Der schwerbehinderte Kläger hatte sich im Sommer 2018 auf eine von mehreren Referentenstellen im Bundesamt für Verfassungsschutz beworben. In der Stellenausschreibung wurde unter anderem ein wissenschaftliches Hochschulstudium mit mindestens der Note „gut“ vorausgesetzt. Er hatte sein Studium allerdings lediglich mit „befriedigend“ abgeschlossen. Im Juli erhielt er eine Absage: Seine Bewerbung sei nicht in die engere Auswahl einbezogen worden.

Der Mann versuchte zunächst außergerichtlich, eine Entschädigung geltend zu machen. Er sah in der Nichtberücksichtigung einen Verstoß gegen das Allgemeine Gleichbehandlungsgesetz (AGG). Das Bundesamt lehnte ab: Er habe die formalen Kriterien der Stellenausschreibung nicht erfüllt und deshalb nicht zum Vorstellungsgespräch eingeladen werden müssen.

Daraufhin beschritt er den Klageweg. Er sei auch fachlich für die Stelle geeignet gewesen. Der entsprechende Passus im Sozialgesetzbuch (SGB IX, § 165, Satz 4), der die Ausnahme von der Einladungspflicht regelt, sei eng auszulegen. Es sei damit unvereinbar, die Abschlussnote eines Studiums als Ausschlusskriterium anzusehen.

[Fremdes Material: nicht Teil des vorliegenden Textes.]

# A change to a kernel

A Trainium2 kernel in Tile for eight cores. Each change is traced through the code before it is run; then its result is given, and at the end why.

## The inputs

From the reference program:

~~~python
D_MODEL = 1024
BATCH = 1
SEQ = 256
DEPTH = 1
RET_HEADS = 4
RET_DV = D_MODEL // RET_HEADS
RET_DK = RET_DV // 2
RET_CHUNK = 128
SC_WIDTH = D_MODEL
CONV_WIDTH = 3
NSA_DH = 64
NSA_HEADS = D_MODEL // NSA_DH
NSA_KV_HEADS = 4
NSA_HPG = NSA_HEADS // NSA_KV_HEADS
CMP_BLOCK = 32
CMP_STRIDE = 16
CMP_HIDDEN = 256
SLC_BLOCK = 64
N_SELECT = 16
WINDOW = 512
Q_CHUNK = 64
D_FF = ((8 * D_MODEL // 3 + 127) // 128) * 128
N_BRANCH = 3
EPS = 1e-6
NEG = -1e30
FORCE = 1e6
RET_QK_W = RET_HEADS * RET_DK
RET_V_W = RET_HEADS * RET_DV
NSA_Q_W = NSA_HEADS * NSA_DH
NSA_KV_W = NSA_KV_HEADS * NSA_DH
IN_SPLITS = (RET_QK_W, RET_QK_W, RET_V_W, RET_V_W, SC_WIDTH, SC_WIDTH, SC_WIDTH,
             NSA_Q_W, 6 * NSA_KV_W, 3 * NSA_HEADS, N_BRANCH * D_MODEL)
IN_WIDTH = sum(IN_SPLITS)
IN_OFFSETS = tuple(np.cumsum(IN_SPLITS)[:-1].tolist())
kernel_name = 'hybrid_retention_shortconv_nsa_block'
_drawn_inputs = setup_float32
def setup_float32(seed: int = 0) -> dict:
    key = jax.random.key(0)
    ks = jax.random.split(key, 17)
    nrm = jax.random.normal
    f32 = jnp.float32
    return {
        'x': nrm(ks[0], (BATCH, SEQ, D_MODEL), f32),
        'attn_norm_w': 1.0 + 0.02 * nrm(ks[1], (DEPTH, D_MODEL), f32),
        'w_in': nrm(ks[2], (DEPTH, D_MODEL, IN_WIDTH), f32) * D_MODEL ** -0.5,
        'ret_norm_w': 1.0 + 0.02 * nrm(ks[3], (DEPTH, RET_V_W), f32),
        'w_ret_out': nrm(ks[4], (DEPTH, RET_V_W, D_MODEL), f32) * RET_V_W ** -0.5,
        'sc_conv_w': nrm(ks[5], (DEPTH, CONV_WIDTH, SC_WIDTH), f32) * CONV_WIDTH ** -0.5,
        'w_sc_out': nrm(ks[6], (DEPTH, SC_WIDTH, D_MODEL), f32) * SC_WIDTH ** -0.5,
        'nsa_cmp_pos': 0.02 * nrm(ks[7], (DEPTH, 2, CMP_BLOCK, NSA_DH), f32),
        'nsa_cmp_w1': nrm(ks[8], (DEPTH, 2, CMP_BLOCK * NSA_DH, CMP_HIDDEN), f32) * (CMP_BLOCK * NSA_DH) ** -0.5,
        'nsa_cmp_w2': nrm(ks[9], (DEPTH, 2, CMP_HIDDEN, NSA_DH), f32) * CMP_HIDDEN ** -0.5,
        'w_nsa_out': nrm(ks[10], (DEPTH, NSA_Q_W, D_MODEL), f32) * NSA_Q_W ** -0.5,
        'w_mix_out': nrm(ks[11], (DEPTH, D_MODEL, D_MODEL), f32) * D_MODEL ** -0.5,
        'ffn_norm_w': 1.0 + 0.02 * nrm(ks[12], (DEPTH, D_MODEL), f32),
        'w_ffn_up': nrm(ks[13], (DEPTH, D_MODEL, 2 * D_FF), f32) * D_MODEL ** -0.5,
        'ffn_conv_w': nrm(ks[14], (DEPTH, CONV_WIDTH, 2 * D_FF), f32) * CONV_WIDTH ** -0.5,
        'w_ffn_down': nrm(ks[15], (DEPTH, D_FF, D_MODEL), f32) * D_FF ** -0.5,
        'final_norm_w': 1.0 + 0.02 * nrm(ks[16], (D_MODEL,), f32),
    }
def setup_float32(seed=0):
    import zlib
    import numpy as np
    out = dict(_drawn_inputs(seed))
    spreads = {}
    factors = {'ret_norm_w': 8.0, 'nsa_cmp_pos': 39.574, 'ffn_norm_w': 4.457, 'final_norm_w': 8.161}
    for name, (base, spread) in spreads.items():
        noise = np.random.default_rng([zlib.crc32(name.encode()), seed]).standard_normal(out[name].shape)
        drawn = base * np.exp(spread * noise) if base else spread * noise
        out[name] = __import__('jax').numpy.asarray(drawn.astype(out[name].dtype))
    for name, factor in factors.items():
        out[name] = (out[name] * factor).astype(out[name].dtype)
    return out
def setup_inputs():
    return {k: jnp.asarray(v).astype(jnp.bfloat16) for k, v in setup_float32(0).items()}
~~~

Die Vorinstanzen haben die Klage abgewiesen. Zwar war auch das BAG der Ansicht, dass das Bundesamt berechtigt war, eine Mindestnote als zwingendes Auswahlkriterium zu bestimmen. Dem Kläger habe somit die fachliche Eignung für die Stellen offensichtlich gefehlt. Seine Revision hatte trotzdem Erfolg: Die Vorinstanz habe nämlich nicht geprüft, ob auch niemand anderes mit einer schlechteren Note als „gut“ eingeladen wurde. Es sei damit offen, ob das Amt die Anforderung im weiteren Verfahren konsequent angewendet hat. Darüber muss das Landesarbeitsgericht (LAG) nun erneut verhandeln.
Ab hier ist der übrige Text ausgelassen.